WORK REQUIRED: Scan the entries for lines with the word "stat", then copy those lines.

** Opening SUPPLIED MATERIAL block **

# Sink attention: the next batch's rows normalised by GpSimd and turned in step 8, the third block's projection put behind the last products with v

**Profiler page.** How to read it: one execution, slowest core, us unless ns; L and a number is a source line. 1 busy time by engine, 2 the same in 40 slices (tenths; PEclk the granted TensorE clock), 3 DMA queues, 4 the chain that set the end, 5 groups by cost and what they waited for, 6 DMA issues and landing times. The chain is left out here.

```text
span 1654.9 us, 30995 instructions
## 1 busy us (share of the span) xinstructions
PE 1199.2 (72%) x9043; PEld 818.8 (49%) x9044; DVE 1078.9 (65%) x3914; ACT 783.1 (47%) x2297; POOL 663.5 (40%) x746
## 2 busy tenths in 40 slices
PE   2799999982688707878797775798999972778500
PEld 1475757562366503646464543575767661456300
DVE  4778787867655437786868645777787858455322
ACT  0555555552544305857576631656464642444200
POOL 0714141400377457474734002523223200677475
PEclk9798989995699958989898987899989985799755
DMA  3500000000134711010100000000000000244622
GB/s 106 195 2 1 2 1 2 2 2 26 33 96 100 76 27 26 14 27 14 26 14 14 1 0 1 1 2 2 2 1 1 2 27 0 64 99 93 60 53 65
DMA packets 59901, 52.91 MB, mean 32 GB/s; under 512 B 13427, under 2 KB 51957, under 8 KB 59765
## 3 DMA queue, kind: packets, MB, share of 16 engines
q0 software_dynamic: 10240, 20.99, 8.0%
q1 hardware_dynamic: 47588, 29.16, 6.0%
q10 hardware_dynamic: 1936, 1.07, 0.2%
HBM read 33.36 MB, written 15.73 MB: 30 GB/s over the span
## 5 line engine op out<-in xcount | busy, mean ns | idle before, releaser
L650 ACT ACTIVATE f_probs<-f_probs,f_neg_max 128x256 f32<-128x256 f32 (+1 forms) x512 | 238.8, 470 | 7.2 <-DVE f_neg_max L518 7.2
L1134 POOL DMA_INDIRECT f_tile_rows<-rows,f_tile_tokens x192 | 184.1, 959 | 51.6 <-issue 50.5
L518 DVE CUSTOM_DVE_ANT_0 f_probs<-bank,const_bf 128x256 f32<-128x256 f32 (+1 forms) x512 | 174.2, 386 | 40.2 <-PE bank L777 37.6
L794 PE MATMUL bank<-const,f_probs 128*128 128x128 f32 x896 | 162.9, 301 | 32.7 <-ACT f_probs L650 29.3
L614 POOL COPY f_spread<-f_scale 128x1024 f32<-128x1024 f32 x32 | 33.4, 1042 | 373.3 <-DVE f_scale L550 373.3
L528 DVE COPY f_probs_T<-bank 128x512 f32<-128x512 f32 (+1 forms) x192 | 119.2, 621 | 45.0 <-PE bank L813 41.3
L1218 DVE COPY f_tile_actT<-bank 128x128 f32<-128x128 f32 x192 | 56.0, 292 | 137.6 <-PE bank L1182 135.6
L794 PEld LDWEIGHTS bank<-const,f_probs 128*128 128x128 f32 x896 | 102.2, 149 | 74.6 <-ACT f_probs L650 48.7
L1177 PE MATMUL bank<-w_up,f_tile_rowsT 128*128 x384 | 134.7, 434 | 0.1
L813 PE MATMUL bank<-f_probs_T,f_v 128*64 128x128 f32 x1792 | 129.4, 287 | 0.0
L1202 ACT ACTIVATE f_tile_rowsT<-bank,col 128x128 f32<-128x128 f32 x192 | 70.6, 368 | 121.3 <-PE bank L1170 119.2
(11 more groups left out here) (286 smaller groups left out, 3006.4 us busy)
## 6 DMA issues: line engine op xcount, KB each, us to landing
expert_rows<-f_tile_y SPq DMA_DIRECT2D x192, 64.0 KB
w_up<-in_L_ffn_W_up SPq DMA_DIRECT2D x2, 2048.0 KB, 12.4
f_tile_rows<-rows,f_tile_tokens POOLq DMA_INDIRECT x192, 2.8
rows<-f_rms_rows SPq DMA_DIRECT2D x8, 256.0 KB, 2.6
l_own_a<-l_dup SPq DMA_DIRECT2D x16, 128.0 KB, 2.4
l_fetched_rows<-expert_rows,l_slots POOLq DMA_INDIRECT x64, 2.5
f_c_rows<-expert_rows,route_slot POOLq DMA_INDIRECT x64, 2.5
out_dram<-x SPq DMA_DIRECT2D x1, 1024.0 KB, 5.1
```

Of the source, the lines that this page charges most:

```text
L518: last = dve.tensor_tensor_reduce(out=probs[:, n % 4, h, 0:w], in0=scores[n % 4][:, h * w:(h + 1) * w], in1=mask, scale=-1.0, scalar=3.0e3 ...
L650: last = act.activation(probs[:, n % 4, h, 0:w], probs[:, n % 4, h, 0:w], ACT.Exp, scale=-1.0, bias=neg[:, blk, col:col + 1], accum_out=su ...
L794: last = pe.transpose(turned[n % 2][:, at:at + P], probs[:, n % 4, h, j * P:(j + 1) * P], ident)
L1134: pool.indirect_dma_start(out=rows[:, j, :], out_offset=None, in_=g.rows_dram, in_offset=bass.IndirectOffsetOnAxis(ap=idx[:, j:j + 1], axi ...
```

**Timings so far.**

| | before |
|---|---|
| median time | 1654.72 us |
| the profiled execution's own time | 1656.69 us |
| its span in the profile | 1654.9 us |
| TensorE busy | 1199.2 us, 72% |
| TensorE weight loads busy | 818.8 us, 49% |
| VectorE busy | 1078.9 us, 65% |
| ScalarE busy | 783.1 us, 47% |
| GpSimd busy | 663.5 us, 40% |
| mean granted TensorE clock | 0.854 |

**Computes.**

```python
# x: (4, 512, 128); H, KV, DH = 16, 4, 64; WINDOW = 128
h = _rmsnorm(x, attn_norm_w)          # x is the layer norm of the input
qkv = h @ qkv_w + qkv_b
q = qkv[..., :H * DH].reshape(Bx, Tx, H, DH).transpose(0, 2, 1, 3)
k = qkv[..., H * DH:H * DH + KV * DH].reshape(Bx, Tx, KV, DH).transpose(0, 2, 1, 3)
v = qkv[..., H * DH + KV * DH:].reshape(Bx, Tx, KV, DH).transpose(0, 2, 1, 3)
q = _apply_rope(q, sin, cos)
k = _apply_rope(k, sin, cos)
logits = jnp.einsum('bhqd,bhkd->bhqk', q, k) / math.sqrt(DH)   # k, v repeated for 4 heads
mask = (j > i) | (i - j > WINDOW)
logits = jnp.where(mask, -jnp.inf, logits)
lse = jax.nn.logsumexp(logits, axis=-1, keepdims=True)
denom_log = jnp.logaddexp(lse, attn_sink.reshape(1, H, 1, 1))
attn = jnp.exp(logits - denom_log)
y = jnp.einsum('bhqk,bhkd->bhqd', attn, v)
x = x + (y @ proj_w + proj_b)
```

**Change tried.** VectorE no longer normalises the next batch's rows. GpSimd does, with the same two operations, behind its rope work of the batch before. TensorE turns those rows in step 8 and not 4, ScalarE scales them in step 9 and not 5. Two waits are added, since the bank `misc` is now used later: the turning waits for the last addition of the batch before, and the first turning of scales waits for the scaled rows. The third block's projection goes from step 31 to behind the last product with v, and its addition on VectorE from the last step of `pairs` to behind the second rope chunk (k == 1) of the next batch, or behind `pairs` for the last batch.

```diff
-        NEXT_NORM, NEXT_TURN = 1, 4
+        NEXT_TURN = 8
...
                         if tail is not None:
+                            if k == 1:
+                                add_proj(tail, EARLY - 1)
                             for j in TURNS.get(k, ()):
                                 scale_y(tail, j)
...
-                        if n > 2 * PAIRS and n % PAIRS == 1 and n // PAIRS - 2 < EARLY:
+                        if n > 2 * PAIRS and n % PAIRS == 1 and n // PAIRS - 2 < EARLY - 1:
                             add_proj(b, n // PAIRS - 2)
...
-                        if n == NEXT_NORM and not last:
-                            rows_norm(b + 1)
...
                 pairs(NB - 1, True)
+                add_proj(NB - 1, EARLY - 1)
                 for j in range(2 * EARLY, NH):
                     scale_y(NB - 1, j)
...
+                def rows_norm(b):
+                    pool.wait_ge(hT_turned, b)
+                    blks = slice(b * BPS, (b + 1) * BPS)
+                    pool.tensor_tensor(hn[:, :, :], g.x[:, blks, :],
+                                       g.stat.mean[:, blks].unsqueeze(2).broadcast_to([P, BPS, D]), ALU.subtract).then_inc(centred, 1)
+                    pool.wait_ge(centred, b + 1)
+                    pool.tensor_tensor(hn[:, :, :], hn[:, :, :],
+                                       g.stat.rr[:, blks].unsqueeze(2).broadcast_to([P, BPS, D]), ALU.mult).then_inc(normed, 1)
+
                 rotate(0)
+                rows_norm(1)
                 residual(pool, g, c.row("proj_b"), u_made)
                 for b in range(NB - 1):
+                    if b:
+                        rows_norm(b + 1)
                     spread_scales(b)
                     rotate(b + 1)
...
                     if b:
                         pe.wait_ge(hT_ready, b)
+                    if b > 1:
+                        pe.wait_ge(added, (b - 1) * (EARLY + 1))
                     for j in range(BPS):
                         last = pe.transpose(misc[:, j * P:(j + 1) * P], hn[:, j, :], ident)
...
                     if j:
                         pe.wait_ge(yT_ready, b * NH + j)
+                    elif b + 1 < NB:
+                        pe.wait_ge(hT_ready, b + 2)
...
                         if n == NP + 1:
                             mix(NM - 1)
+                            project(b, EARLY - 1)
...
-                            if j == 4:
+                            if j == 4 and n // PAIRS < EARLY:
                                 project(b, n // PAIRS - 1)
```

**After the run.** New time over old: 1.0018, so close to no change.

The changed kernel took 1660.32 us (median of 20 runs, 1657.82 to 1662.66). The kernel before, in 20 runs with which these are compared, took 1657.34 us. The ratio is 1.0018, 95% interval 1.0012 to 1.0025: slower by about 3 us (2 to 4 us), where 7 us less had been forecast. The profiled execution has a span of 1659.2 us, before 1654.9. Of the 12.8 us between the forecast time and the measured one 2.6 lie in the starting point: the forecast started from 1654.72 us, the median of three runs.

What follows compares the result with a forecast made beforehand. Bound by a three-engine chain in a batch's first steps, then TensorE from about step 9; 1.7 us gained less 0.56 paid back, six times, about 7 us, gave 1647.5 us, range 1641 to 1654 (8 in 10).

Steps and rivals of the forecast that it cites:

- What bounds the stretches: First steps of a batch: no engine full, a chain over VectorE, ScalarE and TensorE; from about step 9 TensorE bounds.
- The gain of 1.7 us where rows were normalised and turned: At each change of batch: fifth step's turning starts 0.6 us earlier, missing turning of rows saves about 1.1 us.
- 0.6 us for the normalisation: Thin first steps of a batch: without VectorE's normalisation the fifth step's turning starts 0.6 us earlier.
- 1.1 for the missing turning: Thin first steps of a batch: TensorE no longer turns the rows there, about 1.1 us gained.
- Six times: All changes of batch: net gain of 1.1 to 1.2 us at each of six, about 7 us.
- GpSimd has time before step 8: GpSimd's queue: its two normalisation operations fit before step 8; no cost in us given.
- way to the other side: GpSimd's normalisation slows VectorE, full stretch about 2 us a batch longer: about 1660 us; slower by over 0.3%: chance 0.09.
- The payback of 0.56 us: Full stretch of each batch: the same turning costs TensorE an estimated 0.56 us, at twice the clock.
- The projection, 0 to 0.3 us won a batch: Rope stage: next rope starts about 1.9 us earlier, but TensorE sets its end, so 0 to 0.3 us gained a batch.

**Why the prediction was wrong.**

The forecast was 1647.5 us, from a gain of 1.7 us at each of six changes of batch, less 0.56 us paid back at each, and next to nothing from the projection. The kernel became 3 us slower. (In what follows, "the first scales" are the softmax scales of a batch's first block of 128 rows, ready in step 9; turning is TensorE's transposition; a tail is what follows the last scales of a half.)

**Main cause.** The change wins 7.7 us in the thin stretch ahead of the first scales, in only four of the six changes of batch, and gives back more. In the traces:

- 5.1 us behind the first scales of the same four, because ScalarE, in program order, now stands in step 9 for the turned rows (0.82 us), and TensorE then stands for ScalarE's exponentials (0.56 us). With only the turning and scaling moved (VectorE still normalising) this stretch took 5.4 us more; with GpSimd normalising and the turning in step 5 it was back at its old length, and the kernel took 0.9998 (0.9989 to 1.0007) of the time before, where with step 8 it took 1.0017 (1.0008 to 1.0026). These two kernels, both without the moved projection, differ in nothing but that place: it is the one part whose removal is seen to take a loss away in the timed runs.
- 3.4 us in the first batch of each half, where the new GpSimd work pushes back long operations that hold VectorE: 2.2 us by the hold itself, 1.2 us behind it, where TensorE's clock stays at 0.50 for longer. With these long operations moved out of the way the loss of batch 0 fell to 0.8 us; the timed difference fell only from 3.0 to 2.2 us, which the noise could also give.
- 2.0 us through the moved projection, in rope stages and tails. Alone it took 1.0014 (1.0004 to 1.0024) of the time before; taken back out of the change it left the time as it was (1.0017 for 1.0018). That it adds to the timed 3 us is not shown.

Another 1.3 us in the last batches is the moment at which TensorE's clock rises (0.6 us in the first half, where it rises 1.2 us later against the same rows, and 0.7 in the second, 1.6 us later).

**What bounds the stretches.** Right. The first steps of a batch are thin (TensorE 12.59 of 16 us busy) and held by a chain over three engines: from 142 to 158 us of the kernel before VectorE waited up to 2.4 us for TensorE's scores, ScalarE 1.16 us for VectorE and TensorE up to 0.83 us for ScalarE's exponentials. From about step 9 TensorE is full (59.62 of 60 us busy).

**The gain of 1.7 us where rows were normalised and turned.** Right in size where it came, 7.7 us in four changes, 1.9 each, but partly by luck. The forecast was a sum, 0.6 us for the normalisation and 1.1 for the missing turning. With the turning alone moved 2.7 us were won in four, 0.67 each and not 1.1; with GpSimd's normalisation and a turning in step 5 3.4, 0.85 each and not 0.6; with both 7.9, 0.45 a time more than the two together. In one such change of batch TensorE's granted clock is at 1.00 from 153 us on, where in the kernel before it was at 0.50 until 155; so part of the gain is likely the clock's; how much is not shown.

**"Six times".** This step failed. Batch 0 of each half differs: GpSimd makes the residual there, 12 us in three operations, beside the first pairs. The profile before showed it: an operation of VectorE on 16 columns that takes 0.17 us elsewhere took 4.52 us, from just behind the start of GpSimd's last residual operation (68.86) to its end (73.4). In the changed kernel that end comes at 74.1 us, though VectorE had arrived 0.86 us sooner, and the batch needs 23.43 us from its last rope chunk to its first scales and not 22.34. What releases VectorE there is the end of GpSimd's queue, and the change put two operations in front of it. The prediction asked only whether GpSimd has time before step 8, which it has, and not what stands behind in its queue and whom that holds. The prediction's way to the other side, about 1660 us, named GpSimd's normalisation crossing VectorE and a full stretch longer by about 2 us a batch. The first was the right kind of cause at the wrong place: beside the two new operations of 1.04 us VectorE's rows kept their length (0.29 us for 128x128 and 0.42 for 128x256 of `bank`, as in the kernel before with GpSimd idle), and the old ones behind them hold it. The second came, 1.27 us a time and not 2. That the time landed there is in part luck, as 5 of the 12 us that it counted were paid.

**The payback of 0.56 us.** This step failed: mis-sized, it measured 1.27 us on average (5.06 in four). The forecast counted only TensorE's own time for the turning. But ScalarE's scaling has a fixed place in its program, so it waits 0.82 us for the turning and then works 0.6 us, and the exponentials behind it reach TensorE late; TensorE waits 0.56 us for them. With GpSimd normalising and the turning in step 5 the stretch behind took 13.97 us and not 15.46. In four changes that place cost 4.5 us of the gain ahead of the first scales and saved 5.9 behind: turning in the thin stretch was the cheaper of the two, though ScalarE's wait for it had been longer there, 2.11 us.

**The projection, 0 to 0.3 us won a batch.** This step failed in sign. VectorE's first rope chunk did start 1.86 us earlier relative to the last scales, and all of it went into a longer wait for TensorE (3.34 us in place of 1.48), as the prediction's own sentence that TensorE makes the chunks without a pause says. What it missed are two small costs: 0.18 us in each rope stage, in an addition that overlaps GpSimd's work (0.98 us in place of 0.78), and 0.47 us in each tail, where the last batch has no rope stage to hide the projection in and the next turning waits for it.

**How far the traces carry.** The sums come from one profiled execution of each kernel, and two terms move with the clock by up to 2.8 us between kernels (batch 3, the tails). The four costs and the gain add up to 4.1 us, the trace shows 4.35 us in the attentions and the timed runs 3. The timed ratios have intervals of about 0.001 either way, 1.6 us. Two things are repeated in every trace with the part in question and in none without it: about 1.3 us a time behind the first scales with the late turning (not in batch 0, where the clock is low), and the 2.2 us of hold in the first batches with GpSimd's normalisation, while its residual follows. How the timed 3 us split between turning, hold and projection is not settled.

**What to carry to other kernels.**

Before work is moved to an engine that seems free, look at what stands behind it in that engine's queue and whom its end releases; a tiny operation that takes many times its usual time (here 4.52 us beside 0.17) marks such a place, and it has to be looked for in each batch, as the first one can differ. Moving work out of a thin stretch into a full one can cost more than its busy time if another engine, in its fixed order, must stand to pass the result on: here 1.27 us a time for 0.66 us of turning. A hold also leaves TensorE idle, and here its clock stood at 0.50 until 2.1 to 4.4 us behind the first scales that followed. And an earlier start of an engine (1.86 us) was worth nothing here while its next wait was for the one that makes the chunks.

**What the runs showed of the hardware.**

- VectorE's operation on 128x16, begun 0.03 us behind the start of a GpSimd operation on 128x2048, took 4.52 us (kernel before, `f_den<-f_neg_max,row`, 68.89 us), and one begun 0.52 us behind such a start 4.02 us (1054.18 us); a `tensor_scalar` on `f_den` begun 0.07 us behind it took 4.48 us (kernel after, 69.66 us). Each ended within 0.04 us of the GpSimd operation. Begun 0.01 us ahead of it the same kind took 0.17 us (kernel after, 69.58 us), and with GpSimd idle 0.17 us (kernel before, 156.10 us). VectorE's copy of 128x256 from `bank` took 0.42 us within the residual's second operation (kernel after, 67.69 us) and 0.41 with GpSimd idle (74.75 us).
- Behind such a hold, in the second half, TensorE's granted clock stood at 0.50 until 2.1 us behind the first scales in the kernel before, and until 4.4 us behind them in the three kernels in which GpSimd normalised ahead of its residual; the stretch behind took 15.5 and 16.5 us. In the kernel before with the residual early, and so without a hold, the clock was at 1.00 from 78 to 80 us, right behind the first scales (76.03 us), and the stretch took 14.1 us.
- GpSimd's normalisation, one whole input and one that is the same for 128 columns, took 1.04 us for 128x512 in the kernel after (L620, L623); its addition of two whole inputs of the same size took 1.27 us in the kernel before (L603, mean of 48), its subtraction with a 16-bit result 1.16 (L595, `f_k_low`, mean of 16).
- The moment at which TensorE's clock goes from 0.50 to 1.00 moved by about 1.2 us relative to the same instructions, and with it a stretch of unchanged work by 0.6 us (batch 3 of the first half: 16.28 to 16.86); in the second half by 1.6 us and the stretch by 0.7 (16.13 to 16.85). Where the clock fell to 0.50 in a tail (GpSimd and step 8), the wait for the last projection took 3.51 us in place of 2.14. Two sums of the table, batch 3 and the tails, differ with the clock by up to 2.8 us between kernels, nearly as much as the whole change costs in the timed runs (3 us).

** Closing SUPPLIED MATERIAL block **

WRITTEN RESPONSE:
+                                       g.stat.mean[:, blks].unsqueeze(2).broadcast_to([P, BPS, D]), ALU.subtract).then_inc(centred, 1)
+                                       g.stat.rr[:, blks].unsqueeze(2).broadcast_to([P, BPS, D]), ALU.mult).then_inc(normed, 1)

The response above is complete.